Ahem. As of right now, TRIM support is apparently enabled in developer betas of Lion. It also appears in 10.6.6 and onwards, but in both Lion and Snow Leopard it only works for Apple-supplied SSDs -- hence the screenshot at the top of this post, showing that TRIM is not enabled on the SSD I fitted myself in place of my MacBook Pro's optical drive. There is an unsupported method to make it work on any SSD, but no-one knows at the moment if Lion will globally enable TRIM support or not. I certainly hope so -- TRIM is no longer an exotic technology, and I can see few reasons for Apple to restrict support to their own drives except some rather unpalatable profiteering to protect their overpriced factory-fitted SSDs.

A final footnote: some expensive drives do erase-ahead operations entirely within their firmware, without requiring the OS to send it TRIM commands.
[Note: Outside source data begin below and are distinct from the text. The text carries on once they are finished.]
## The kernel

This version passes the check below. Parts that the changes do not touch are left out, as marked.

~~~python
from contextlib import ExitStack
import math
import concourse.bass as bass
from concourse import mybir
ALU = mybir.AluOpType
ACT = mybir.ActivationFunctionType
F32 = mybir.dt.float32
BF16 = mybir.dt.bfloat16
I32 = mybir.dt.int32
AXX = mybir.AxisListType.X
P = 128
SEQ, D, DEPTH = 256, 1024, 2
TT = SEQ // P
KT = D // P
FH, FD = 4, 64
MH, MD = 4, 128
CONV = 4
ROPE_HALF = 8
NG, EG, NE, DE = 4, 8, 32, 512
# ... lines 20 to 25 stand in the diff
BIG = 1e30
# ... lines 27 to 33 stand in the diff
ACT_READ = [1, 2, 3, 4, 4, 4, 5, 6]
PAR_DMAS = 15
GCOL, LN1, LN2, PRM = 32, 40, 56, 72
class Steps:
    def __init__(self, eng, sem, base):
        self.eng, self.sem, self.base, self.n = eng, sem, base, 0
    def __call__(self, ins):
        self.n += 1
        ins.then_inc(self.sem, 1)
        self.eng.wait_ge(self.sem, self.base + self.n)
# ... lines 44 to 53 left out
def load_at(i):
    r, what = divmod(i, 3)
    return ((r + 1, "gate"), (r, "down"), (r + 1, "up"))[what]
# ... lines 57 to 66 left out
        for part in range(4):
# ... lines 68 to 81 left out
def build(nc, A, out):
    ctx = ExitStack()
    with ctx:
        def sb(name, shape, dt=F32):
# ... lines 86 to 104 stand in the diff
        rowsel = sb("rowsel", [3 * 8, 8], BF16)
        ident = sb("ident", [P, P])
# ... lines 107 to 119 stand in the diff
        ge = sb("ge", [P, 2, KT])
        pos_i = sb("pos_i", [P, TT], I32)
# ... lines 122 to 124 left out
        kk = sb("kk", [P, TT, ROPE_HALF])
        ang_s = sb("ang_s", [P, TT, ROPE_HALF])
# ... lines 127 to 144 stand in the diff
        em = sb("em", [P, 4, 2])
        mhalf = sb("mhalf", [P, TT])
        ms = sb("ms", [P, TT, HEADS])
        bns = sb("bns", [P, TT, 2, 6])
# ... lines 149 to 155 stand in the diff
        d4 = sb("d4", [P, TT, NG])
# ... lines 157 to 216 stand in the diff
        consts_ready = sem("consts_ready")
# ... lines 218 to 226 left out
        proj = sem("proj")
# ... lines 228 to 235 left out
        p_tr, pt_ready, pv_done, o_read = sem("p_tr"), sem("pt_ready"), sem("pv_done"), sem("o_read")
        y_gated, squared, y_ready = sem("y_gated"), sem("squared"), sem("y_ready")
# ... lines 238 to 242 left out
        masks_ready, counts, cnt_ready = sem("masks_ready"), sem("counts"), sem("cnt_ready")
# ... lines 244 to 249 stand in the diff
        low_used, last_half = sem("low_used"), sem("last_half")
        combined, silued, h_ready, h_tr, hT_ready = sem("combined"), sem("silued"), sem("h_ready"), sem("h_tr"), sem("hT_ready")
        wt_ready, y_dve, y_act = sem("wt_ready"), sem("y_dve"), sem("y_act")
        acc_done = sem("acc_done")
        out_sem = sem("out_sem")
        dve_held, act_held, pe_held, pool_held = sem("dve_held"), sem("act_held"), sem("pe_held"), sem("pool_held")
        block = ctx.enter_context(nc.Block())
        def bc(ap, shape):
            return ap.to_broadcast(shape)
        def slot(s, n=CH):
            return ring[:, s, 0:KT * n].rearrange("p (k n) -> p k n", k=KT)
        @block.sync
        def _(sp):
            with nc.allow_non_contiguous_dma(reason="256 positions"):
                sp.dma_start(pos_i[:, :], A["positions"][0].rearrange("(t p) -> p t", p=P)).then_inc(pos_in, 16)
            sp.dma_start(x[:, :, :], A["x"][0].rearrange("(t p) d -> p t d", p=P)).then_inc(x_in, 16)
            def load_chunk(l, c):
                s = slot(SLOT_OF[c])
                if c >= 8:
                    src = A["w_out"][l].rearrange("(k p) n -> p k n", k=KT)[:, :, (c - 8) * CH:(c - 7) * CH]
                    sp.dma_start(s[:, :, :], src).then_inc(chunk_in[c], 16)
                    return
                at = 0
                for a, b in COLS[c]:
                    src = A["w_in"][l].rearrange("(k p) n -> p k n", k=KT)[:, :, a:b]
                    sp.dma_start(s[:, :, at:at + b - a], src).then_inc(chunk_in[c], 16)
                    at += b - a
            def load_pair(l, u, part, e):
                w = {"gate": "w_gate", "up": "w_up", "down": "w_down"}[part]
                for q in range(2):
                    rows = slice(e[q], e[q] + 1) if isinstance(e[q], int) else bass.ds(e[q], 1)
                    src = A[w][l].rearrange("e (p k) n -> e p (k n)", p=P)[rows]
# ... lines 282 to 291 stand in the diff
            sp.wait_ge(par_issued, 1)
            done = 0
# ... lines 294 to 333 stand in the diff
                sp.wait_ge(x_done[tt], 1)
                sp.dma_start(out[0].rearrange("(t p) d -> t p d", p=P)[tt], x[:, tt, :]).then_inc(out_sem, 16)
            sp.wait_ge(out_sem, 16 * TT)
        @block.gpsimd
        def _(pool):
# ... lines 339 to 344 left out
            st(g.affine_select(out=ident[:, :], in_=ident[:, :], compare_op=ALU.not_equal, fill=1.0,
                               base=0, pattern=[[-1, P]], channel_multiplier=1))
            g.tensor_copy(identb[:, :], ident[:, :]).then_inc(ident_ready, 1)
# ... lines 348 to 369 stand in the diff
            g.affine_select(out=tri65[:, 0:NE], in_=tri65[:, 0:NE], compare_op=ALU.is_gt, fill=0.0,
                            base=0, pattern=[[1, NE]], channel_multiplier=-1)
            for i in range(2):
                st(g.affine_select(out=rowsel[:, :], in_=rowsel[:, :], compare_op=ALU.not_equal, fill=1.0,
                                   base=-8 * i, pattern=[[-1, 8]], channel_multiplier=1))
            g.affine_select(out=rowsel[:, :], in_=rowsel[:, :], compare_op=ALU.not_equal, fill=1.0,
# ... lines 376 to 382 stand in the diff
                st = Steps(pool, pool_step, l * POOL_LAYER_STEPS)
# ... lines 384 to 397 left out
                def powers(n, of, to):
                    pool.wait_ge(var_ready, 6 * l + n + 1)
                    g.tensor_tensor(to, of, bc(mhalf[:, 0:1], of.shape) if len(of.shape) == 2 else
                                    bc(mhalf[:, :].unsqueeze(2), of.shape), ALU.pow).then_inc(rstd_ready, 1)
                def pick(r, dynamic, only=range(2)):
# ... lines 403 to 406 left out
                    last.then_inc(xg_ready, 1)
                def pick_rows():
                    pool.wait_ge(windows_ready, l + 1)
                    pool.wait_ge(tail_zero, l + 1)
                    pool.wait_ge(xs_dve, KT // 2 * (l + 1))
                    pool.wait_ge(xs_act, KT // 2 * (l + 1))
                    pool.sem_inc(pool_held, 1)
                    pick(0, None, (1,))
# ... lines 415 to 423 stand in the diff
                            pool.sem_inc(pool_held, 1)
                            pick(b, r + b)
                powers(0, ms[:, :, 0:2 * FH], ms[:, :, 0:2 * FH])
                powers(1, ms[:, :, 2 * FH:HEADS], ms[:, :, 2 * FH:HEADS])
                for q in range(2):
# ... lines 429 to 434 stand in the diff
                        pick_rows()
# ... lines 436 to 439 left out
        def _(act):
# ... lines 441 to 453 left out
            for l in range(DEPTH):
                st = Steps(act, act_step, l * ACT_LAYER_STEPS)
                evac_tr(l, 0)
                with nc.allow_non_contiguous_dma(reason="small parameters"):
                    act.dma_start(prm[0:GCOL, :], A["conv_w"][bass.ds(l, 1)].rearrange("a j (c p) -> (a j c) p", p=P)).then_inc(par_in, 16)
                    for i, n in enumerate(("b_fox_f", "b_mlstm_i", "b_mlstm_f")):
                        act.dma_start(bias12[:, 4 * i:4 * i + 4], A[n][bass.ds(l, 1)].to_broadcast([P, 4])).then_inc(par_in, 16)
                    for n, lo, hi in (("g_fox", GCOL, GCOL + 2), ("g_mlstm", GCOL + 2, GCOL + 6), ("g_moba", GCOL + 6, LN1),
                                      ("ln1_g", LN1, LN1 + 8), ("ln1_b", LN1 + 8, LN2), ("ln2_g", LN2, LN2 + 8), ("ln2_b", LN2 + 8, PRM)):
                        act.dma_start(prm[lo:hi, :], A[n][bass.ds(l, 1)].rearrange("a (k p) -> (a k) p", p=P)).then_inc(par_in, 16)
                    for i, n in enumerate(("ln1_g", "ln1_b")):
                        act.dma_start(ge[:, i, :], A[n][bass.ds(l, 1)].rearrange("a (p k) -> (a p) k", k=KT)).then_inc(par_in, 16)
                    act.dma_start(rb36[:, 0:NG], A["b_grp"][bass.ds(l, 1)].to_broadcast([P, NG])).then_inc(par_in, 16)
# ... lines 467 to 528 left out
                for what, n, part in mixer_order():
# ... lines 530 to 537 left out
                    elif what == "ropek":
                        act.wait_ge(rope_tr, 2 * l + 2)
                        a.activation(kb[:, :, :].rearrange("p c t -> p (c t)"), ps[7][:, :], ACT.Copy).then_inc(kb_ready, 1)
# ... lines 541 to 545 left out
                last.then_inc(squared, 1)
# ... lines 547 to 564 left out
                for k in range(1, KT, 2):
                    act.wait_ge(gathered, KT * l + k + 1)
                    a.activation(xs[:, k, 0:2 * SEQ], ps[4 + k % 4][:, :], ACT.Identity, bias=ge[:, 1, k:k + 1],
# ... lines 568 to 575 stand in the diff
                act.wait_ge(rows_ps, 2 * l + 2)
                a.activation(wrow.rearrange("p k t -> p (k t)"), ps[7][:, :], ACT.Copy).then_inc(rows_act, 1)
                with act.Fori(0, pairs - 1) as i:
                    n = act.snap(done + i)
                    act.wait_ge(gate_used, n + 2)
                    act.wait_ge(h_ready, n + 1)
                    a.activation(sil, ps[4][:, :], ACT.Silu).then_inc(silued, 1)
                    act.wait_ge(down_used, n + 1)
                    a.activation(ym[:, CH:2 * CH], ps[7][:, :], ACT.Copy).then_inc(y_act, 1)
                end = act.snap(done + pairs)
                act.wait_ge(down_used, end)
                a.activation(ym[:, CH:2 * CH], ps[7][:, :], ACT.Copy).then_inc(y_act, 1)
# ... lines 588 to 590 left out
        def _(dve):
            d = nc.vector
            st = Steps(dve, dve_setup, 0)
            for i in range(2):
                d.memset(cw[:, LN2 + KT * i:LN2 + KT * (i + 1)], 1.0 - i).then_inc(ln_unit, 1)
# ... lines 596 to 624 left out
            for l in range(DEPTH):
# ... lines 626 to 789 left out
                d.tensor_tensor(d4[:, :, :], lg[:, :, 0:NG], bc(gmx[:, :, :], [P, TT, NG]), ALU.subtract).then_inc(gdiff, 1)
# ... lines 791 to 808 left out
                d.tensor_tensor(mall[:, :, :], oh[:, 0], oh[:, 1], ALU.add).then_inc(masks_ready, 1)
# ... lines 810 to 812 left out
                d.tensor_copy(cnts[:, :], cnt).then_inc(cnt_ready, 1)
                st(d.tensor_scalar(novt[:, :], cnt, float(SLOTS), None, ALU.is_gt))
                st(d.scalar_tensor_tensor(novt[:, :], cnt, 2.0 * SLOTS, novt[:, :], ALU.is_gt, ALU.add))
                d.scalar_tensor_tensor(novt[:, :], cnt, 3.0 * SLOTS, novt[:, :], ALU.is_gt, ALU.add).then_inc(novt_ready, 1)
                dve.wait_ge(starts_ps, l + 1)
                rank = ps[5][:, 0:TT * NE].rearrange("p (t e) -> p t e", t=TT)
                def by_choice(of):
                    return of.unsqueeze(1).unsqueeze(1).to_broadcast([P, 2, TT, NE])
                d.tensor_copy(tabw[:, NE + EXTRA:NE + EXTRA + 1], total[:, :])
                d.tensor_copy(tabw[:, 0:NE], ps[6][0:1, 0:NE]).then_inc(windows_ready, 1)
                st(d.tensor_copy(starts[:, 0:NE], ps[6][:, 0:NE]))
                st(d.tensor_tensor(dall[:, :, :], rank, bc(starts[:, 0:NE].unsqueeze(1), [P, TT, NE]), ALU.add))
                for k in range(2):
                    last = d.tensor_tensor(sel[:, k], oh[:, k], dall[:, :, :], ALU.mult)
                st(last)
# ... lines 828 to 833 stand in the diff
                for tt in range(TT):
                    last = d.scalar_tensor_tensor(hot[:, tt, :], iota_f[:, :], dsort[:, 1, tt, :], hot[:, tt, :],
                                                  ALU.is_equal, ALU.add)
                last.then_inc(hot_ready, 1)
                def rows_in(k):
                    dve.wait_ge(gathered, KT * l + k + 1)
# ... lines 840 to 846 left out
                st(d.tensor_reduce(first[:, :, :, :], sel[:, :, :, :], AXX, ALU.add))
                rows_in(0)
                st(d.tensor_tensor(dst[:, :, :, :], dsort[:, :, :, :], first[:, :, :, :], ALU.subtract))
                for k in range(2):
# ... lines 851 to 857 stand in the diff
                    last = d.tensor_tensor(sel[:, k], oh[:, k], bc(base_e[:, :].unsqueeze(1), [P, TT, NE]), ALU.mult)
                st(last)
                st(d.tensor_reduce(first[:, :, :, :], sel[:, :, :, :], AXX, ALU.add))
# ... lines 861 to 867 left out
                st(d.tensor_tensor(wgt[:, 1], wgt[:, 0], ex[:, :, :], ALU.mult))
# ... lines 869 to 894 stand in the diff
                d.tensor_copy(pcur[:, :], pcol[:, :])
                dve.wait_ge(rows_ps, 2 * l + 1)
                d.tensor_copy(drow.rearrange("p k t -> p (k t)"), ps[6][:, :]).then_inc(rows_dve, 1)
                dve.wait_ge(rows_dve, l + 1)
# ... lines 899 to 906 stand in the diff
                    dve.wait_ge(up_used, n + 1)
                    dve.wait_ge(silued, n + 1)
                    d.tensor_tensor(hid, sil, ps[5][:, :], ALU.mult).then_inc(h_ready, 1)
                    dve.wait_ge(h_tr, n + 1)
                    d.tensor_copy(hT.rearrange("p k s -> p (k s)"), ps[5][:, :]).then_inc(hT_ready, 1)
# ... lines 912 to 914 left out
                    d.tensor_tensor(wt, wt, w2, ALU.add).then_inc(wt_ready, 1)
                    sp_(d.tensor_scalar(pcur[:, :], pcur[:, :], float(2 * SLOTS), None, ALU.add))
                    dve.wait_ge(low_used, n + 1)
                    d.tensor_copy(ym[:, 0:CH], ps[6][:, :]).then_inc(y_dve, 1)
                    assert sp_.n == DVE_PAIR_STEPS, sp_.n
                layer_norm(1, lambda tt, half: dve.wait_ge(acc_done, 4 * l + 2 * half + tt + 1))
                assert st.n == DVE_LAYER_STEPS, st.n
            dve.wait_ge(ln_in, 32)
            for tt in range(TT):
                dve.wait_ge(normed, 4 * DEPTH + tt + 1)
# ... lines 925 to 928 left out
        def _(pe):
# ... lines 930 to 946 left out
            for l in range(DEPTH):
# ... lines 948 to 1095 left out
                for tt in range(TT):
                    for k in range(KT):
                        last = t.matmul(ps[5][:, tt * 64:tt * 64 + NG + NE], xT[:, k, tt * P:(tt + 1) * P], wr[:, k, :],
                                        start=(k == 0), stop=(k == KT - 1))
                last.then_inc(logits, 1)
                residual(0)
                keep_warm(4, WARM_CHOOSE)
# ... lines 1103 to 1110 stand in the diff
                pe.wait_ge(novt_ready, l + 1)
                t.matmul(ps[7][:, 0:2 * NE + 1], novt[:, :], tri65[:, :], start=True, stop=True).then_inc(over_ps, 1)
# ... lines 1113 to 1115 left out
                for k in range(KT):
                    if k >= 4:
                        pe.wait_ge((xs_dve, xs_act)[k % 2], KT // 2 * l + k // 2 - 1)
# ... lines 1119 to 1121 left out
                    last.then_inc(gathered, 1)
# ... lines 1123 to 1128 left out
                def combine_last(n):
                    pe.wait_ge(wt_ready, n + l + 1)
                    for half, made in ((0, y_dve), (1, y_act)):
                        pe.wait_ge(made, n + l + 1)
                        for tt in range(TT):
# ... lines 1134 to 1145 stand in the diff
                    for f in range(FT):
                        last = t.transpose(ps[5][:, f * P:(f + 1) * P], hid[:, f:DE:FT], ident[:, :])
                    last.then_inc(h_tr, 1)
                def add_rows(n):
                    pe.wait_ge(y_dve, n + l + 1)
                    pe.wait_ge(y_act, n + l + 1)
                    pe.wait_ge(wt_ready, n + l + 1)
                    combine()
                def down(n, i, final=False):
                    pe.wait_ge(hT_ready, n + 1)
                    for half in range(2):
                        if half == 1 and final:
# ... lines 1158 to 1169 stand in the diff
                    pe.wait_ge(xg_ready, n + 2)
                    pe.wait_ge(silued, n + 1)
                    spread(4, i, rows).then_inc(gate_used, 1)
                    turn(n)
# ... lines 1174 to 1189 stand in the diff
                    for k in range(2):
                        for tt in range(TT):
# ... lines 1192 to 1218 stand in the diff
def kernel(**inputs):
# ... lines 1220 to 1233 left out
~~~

How? By making the drive's firmware fully able to read the operating system's filesystem, which is rather akin to using a rocket propelled grenade to crack a walnut. It's worth noting that not only does this make for more expensive drives (because they need more powerful processors to run this smarter firmware), but it usually only works for a small number of filesystems. If you bought a model that could only understand Windows' NTFS format, for example, and used it in a Mac with the HFS+ filesystem, then the firmware would be helpless and you'd be back where you started.